A magia do imaginário

Por Ceci Oliveira

Há dias em que sua auto-estima não está lá muito alta, e facilmente você se sente um merda, só não se sente mais fracassado na vida, por que viver pelo menos você sabe.

Sempre quis ter uma banda e viajar mundo afora, mas nada sei tocar. Sempre quis ser atriz, mas nem o teatrinho com a mamãe funciona. Sempre quis ser bonita, ter aquele tipo de beleza que arrasa qualquer quarteirão, mas minha beleza clássica natalense só faz sucesso com os mendigos.

Eles simplesmente têm tudo isso que eu sempre quis ter. Tocam vários instrumentos, fazem teatro, e ainda são bonitos, o Grupo Galpão é assim, deixa alguém facilmente se sentindo um merda.

Não era nem 19h20 quando eu cheguei à Praça do Teatro Alberto Maranhão e a arquibancada já estava lotada. As cadeiras posicionadas diante o palco estavam devidamente assentadas, e ao chão, pernas cruzadas e olhos atentos esperavam ansiosamente o espetáculo que começaria às 20h.

O cenário era simples, um palco com uma sacada, uma cadeira, um caixão, afinal teatro de rua é assim mesmo, sem nenhuma superprodução cenográfica, e cenário antes de tudo, tem que ser funcional, e este claramente é.

Por trás do caixão eis que surge uma fumaça. Uma senhora adentra o cenário com uma tocha. Ouve-se um acordeão, sobe-se uma luz azul dando a impressão que é madrugada. A convite da Rainha do sonho, o dramaturgo francês, Moliére revive para refazer os passos que culminaram em sua morte.

Entre tirações de onda com a cidade de Natal, como por exemplo: parece que você veio das bandas de Felipe Camarão; o grupo discute o fazer teatro, o texto, a microfonia, a iluminação.
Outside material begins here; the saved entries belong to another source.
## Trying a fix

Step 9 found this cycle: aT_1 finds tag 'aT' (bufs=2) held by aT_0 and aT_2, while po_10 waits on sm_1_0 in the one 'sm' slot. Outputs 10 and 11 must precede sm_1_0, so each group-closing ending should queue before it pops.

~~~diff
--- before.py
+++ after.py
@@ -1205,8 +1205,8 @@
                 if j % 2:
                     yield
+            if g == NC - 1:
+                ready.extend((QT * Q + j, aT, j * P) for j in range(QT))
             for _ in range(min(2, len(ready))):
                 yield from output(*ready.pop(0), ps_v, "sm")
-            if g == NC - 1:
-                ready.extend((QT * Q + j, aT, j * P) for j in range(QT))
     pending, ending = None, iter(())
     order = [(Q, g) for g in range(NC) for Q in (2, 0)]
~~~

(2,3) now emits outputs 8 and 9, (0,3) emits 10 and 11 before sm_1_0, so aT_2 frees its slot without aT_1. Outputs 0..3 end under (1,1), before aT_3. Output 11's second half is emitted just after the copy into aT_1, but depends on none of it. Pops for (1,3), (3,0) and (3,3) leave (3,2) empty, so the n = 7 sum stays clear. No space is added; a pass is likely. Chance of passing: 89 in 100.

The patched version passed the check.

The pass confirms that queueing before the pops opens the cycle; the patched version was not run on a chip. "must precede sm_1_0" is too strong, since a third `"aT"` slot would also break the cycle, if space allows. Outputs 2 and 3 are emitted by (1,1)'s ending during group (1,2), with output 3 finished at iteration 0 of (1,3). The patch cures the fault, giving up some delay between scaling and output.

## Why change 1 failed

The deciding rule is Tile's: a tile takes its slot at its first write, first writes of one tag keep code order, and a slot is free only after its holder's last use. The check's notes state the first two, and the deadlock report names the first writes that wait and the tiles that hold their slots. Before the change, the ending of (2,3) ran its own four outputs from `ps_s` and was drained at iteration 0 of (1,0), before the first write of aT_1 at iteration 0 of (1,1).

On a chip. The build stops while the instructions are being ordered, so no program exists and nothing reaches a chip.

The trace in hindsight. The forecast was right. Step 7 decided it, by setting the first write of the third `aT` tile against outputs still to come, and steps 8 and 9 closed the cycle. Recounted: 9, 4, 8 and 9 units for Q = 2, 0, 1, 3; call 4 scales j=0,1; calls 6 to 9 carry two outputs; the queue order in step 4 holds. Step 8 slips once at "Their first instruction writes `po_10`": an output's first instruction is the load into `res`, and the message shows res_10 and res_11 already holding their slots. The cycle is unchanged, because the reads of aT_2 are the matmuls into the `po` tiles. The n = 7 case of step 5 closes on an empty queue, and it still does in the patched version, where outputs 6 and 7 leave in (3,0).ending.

Mesclando humor e crítica, linguagem musical e o teatro de rua, o Grupo Galpão te arranca umas boas risadas, e numa dessas, você nem fica sentido por ter perdido a novela, e nem por sua bunda e sua coluna estarem doendo, afinal, de que importa a dor quando a fantasia nos conforta?

O Grupo Galpão é assim, um bando de galado que te faz se sentir um merda, te deixa com a coluna e a bunda doendo, e faz você ainda sair se acabando de rir, e contribuindo na cartola deles com o pouco dinheiro que lhe resta.

E aonde mais nossos sonhos podem ser representando que não no teatro?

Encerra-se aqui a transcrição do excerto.